I recently led a field trip for the Sea & Sage Audubon chapter to Big Morongo Preserve in San Bernardino County, CA. Big Morongo Preserve sits upon the outflow of subterranean water that supports a marsh and cottonwood forest. Water anywhere in the Mojave desert always brings in migrant birds. Big Morongo is a place where desert inhabitants mingle with marsh and forest birds.

Yellow-breasted Chat singing at Big Morongo Preserve

Yellow-breasted Chat singing at Big Morongo Preserve

We arrived at Covington Park at 6:00 for some early birding before the official field trip began at 7:00. The park was awash in song as Yellow Warblers shouted from the cottonwoods. A Summer Tanager proclaimed his turf and Eurasian Collared-Doves (yes, they’re here too!) called from the tamarisks along the road. In the dryer areas, Gambel’s Quail sang their odd songs. Meanwhile, a California Thrasher added sweetness and endless variety to the morning chorus.

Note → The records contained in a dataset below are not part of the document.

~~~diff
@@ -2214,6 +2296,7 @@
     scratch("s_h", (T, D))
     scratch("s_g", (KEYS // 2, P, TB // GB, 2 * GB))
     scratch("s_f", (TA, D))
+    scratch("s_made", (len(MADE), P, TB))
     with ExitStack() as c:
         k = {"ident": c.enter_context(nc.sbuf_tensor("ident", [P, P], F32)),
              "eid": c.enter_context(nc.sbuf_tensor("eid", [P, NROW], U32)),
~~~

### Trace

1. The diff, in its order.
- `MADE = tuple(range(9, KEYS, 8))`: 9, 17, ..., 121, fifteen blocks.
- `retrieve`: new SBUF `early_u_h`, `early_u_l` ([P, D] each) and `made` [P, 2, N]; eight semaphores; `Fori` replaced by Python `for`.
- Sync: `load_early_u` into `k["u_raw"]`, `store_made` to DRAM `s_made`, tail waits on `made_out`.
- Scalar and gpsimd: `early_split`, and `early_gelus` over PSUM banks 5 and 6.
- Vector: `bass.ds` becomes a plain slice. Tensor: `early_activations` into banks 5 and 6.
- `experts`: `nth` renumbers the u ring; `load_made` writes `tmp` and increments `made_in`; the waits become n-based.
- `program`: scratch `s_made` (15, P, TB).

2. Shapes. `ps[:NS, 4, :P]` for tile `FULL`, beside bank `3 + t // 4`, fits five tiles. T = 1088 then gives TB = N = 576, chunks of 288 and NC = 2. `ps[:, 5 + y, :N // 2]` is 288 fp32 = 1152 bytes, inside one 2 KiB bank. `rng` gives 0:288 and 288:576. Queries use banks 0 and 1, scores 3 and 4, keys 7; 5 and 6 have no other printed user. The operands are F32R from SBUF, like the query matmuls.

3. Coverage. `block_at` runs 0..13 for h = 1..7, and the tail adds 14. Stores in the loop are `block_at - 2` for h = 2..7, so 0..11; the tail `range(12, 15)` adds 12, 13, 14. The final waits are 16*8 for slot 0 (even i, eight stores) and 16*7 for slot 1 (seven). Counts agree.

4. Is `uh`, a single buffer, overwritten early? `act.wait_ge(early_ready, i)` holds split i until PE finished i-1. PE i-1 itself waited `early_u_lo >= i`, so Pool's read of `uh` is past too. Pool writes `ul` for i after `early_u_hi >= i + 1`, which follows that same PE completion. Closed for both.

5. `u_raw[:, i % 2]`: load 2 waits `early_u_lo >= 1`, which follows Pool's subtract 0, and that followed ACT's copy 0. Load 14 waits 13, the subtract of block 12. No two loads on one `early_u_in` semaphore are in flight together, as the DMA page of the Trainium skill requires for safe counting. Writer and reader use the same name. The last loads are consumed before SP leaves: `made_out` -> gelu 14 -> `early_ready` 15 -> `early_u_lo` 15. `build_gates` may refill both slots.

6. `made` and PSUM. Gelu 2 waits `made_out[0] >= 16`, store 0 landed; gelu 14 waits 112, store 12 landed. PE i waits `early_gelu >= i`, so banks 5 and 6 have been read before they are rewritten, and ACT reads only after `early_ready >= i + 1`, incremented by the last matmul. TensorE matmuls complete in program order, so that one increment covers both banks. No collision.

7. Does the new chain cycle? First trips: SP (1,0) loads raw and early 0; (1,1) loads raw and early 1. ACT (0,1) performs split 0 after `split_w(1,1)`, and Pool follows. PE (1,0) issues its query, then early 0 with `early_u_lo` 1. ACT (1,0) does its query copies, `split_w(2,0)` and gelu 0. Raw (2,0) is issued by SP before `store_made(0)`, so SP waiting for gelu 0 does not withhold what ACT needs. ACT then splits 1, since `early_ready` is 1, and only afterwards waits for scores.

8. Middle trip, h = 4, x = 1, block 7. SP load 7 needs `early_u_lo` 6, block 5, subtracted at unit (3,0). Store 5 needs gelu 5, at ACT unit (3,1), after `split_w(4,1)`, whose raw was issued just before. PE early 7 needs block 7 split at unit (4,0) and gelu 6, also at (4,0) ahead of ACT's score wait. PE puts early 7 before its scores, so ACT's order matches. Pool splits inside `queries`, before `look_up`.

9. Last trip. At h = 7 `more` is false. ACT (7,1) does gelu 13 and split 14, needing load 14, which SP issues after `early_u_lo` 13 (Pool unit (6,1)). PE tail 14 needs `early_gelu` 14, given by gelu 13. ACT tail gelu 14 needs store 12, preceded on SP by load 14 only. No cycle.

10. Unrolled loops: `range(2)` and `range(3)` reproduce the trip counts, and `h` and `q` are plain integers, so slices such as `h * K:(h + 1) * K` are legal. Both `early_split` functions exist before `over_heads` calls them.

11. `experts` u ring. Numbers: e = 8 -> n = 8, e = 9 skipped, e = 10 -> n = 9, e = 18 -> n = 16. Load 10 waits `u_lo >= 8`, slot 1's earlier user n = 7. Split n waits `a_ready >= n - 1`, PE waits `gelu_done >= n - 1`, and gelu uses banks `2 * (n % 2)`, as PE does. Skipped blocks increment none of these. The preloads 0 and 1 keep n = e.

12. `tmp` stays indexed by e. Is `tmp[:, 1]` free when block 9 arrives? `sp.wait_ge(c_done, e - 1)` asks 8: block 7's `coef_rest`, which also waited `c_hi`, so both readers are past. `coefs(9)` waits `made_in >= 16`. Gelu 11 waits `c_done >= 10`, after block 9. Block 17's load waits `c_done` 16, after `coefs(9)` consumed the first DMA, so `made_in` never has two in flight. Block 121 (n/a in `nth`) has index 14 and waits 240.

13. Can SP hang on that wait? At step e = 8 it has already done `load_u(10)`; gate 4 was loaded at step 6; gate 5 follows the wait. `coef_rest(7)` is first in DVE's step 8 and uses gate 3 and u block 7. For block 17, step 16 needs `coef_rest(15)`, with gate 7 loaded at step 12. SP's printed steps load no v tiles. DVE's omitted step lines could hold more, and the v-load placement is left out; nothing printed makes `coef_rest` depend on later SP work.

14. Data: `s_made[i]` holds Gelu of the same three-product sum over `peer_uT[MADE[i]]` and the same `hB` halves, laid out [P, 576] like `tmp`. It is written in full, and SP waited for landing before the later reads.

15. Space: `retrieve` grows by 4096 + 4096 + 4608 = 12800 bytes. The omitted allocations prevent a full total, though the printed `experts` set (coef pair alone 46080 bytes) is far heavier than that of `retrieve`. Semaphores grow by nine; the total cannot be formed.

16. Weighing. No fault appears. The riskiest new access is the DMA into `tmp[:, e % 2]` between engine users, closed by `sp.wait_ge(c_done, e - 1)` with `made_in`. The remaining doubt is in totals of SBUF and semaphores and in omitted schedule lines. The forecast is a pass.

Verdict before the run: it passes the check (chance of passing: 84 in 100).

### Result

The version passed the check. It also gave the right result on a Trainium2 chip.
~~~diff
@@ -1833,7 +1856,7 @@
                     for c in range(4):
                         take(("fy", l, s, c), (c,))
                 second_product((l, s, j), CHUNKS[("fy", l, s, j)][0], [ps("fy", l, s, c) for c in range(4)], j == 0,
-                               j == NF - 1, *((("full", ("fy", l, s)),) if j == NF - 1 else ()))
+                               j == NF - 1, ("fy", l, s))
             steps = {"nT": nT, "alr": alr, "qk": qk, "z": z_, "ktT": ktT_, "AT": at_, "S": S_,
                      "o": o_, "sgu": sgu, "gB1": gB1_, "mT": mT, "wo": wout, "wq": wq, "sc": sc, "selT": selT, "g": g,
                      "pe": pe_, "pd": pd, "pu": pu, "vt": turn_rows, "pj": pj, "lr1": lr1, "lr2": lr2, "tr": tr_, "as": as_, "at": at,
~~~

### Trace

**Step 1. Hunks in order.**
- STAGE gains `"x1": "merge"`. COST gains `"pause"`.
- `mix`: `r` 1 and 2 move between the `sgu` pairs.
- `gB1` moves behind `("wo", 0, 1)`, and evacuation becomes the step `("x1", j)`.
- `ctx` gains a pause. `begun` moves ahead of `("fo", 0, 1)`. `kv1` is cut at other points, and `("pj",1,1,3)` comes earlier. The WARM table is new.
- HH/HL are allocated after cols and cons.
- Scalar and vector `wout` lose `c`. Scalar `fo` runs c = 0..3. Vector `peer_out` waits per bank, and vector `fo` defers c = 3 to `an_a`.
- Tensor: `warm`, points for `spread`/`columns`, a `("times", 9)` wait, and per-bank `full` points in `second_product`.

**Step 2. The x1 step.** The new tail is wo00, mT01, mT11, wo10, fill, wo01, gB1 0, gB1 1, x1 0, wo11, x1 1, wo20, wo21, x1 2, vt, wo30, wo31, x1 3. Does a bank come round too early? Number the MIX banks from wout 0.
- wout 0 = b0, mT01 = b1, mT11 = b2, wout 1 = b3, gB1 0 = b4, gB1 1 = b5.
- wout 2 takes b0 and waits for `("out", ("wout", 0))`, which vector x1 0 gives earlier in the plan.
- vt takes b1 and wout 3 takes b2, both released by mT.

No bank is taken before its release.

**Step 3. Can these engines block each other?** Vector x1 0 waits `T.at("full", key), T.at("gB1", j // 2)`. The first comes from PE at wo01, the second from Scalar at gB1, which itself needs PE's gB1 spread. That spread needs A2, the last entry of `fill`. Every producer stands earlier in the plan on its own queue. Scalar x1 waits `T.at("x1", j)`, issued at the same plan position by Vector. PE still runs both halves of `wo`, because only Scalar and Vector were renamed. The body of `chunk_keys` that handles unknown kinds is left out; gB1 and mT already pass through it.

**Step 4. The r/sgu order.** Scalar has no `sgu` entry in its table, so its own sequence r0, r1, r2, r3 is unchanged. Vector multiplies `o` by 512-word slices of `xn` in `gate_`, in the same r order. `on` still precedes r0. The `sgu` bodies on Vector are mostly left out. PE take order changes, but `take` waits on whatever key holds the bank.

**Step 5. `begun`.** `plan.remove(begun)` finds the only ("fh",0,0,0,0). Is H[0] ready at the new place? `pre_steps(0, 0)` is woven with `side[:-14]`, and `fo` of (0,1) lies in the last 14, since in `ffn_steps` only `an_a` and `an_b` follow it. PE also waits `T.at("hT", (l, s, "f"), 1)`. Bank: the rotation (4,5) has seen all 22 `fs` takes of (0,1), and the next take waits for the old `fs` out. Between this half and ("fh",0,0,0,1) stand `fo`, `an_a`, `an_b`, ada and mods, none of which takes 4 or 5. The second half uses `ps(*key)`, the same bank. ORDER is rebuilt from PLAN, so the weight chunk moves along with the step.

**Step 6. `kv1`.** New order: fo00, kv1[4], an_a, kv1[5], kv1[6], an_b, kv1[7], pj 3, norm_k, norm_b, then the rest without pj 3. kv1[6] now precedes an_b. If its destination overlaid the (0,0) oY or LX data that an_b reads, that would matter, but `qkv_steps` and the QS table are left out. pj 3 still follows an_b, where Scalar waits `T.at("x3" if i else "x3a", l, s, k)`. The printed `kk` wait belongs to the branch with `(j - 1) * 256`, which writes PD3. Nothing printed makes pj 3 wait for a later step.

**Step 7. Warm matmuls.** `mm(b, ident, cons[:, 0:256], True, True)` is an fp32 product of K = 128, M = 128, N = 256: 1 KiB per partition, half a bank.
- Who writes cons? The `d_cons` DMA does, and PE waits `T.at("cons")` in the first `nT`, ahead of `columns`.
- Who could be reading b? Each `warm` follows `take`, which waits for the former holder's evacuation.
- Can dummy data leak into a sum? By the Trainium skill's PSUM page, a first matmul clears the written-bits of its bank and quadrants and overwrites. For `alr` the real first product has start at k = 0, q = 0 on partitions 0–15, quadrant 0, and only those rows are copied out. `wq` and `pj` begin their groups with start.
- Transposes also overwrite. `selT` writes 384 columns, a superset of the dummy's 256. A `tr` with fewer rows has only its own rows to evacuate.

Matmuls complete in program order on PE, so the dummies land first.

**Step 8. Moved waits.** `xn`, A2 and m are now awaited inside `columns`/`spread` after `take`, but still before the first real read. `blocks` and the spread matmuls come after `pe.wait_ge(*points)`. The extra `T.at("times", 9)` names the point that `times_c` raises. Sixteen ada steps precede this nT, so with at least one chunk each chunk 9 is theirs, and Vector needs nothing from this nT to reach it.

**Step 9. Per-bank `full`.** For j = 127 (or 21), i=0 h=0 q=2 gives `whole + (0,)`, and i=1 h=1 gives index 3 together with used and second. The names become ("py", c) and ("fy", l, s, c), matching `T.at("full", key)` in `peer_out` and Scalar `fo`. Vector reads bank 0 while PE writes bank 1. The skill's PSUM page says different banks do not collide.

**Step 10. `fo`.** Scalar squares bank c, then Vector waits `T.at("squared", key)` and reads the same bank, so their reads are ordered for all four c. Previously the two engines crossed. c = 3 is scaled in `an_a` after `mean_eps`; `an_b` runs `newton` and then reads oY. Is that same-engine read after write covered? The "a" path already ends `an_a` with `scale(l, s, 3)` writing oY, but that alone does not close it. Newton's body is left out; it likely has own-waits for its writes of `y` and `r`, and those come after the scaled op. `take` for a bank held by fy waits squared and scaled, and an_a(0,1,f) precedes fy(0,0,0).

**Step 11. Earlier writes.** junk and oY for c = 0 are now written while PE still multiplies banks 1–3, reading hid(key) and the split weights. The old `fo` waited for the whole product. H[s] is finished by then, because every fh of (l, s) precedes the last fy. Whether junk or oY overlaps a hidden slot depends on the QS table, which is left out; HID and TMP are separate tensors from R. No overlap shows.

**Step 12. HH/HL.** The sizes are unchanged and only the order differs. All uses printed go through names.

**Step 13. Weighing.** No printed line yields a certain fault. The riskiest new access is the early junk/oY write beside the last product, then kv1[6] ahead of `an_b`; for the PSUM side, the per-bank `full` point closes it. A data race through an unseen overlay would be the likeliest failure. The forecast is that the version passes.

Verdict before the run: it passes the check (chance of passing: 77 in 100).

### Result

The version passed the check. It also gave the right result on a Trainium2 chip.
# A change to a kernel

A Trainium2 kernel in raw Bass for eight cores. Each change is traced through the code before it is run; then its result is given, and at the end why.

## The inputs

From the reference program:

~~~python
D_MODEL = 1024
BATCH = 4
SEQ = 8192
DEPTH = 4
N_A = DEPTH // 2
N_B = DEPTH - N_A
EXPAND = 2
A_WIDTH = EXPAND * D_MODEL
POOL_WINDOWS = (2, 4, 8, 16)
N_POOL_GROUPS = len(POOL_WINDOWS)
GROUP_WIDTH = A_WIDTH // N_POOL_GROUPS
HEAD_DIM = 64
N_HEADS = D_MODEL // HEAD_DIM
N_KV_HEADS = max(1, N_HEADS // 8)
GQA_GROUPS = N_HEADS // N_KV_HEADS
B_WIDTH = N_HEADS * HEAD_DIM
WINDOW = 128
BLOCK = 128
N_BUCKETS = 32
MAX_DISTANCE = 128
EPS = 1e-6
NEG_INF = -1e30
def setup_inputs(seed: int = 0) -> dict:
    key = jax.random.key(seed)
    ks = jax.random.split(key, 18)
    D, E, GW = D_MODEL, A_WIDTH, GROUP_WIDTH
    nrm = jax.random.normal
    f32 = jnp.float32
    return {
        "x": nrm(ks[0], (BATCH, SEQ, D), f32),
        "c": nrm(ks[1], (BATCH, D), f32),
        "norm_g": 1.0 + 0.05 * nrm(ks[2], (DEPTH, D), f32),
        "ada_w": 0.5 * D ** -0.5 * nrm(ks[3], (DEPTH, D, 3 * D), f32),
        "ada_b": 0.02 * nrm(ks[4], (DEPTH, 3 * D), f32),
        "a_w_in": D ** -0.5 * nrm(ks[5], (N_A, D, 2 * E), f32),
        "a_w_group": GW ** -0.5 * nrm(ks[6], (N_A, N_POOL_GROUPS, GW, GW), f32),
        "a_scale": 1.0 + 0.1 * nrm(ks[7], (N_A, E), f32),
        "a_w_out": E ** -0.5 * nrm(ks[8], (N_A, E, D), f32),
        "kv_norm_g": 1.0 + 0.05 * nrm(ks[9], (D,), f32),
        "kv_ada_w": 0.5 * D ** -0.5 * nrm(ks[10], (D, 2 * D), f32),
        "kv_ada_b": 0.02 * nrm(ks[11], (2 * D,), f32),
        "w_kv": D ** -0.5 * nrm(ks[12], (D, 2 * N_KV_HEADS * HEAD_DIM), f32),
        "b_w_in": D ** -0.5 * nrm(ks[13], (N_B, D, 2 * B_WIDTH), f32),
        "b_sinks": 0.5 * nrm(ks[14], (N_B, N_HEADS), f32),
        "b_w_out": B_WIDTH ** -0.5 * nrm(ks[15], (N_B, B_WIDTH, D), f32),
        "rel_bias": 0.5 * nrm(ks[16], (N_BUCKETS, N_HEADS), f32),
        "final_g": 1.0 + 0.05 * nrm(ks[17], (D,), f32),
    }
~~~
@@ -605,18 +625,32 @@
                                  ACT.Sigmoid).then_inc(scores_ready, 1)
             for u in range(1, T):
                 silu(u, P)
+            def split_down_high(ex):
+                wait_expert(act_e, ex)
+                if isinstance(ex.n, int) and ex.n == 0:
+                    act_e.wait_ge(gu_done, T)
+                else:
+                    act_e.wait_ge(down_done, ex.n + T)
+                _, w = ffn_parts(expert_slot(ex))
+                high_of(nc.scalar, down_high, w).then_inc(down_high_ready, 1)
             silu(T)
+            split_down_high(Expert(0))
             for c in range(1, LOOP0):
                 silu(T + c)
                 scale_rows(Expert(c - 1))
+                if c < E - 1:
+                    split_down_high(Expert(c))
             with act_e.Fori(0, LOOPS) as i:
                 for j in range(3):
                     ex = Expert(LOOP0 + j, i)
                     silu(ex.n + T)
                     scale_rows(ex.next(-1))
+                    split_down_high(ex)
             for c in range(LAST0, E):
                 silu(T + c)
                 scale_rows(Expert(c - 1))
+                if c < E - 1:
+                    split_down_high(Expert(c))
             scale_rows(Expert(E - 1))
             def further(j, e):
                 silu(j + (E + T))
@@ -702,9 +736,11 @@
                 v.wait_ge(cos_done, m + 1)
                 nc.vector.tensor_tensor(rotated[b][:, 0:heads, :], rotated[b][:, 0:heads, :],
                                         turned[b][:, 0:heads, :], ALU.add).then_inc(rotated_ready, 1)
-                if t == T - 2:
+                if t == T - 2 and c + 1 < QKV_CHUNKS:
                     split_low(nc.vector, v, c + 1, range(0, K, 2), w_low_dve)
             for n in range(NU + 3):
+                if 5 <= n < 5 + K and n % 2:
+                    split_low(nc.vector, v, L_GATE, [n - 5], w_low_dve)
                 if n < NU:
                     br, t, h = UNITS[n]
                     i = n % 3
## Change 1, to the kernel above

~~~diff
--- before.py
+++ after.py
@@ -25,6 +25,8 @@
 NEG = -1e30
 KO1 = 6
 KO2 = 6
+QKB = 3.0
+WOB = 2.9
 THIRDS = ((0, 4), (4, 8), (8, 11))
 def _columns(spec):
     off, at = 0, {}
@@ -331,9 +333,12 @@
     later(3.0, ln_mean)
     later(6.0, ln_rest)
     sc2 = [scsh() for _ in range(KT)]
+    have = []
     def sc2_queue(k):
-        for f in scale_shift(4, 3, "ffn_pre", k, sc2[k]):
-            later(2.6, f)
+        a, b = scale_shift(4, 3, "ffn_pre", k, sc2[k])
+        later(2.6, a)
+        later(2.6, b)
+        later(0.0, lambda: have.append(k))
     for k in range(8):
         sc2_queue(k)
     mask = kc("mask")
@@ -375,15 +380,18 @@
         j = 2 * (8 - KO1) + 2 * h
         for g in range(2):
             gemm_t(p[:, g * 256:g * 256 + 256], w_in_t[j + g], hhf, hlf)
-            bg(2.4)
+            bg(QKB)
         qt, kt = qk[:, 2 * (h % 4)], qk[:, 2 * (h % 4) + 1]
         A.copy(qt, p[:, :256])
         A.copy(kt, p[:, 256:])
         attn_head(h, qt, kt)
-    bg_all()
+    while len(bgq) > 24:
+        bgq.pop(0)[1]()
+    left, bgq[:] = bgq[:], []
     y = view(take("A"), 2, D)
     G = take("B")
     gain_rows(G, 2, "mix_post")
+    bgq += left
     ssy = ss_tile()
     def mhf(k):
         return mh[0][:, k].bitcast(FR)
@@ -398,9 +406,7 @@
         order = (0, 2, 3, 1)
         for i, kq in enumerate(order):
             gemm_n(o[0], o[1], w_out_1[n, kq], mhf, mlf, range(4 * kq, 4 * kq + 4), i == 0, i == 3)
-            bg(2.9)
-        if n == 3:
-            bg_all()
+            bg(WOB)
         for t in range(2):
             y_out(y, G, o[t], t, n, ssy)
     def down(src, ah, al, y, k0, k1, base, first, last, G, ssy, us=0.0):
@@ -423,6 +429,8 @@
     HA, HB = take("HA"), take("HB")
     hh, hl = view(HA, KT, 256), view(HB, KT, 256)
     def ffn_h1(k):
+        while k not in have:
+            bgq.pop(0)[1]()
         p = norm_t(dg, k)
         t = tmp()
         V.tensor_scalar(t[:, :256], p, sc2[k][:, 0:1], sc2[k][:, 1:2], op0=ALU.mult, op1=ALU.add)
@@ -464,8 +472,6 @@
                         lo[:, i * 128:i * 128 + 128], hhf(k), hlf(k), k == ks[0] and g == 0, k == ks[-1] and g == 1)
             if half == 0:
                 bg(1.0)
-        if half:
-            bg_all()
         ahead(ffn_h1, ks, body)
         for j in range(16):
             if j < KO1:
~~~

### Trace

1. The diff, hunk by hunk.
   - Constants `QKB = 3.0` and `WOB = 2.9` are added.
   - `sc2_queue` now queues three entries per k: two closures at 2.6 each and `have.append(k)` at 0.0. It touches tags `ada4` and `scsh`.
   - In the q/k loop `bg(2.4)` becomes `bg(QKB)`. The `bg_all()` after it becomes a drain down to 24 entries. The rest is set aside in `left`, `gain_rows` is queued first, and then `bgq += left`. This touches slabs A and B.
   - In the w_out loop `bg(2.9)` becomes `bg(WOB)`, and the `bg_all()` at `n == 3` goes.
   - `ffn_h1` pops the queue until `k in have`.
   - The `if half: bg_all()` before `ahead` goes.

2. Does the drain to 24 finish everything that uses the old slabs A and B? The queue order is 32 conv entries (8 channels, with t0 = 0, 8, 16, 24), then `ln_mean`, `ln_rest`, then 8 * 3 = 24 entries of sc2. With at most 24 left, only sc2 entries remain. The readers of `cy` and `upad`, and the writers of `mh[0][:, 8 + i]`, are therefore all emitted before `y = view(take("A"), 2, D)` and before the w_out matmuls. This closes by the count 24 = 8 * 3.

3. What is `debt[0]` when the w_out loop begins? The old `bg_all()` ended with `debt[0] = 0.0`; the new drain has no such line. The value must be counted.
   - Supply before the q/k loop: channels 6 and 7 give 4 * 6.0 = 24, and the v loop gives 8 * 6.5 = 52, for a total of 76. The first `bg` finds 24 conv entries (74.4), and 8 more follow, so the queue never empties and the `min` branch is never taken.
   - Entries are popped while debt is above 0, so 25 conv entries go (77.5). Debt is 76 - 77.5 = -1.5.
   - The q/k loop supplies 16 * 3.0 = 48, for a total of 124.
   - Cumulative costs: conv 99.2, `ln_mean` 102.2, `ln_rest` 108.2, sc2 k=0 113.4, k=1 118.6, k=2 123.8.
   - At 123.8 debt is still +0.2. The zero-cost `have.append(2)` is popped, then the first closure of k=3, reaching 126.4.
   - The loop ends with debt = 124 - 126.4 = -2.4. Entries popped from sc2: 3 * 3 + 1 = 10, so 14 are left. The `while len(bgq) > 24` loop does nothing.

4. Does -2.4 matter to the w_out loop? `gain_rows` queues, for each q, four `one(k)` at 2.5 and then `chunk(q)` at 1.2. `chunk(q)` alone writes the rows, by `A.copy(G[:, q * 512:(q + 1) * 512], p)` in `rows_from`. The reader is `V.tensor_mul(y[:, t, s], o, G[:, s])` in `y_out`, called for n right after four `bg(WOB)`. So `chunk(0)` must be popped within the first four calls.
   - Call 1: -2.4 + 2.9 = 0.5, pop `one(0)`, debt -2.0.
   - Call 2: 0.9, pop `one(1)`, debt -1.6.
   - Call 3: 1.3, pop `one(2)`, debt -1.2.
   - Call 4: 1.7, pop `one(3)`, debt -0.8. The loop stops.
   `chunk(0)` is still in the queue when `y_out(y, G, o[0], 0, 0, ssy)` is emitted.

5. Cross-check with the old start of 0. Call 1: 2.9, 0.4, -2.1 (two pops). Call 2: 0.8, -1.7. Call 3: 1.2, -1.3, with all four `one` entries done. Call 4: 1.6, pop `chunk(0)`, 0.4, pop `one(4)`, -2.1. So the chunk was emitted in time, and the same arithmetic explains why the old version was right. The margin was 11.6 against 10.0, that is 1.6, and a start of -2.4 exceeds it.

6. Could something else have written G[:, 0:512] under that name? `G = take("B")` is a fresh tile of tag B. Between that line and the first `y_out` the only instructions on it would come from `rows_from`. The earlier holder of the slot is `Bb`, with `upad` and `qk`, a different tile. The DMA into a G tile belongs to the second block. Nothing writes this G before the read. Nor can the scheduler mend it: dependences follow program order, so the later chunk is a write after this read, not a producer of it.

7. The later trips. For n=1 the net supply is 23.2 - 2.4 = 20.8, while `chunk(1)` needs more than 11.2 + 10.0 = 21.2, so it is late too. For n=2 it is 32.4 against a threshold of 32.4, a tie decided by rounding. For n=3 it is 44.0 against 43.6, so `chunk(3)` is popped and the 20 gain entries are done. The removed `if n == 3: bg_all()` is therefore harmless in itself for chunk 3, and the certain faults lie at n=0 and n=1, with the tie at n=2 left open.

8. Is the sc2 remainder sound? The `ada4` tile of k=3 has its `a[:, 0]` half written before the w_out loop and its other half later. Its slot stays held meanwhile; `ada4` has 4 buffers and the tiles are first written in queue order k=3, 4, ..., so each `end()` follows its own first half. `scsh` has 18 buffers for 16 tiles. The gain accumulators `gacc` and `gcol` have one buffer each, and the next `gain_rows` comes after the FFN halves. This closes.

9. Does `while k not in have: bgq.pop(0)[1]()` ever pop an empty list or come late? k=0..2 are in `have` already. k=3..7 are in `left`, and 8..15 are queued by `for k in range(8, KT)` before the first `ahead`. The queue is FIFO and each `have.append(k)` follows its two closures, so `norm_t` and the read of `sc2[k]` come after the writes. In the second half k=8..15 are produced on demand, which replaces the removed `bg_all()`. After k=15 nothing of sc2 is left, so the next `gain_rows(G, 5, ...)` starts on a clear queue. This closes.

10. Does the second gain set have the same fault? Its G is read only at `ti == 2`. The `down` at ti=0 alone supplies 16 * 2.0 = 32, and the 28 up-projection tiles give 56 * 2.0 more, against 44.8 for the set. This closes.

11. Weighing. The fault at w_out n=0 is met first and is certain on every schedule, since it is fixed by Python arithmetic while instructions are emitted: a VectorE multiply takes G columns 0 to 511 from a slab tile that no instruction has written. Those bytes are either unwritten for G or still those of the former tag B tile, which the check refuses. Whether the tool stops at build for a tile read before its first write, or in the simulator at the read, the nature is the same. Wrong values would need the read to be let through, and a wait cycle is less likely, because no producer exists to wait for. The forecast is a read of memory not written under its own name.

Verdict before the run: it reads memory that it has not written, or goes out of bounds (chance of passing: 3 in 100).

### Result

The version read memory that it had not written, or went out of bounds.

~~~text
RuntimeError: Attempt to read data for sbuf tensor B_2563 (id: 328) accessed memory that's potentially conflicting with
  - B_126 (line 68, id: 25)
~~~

Lesser and Lawrence’s Goldfinches were flying back and forth between town and the park. Big Morongo and Covington are one of the most reliable places in southern California to see Lawrence’s Goldfinch in spring. They are a beautiful bird with their greenish wingbars, gray and black faces and yellow chests. At 7:00, we tore ourselves away from the birds and went to collect the larger group.

Brown-crested Flycatcher hunting at Big Morongo

Brown-crested Flycatcher hunting at Big Morongo

Big Morongo Preserve

I was fortunate to have with me Vic Leipzig, an experienced birder and field trip leader. We split the group of 20 birders in half so folks would have a better chance to see the birds. The often narrow and intimate trails of the preserve make this difficult for large groups. This worked perfectly. I took a group out on the Marsh and the Desert Loop Trails. Vic led his group on the Marsh, Mesquite and Canyon Trails.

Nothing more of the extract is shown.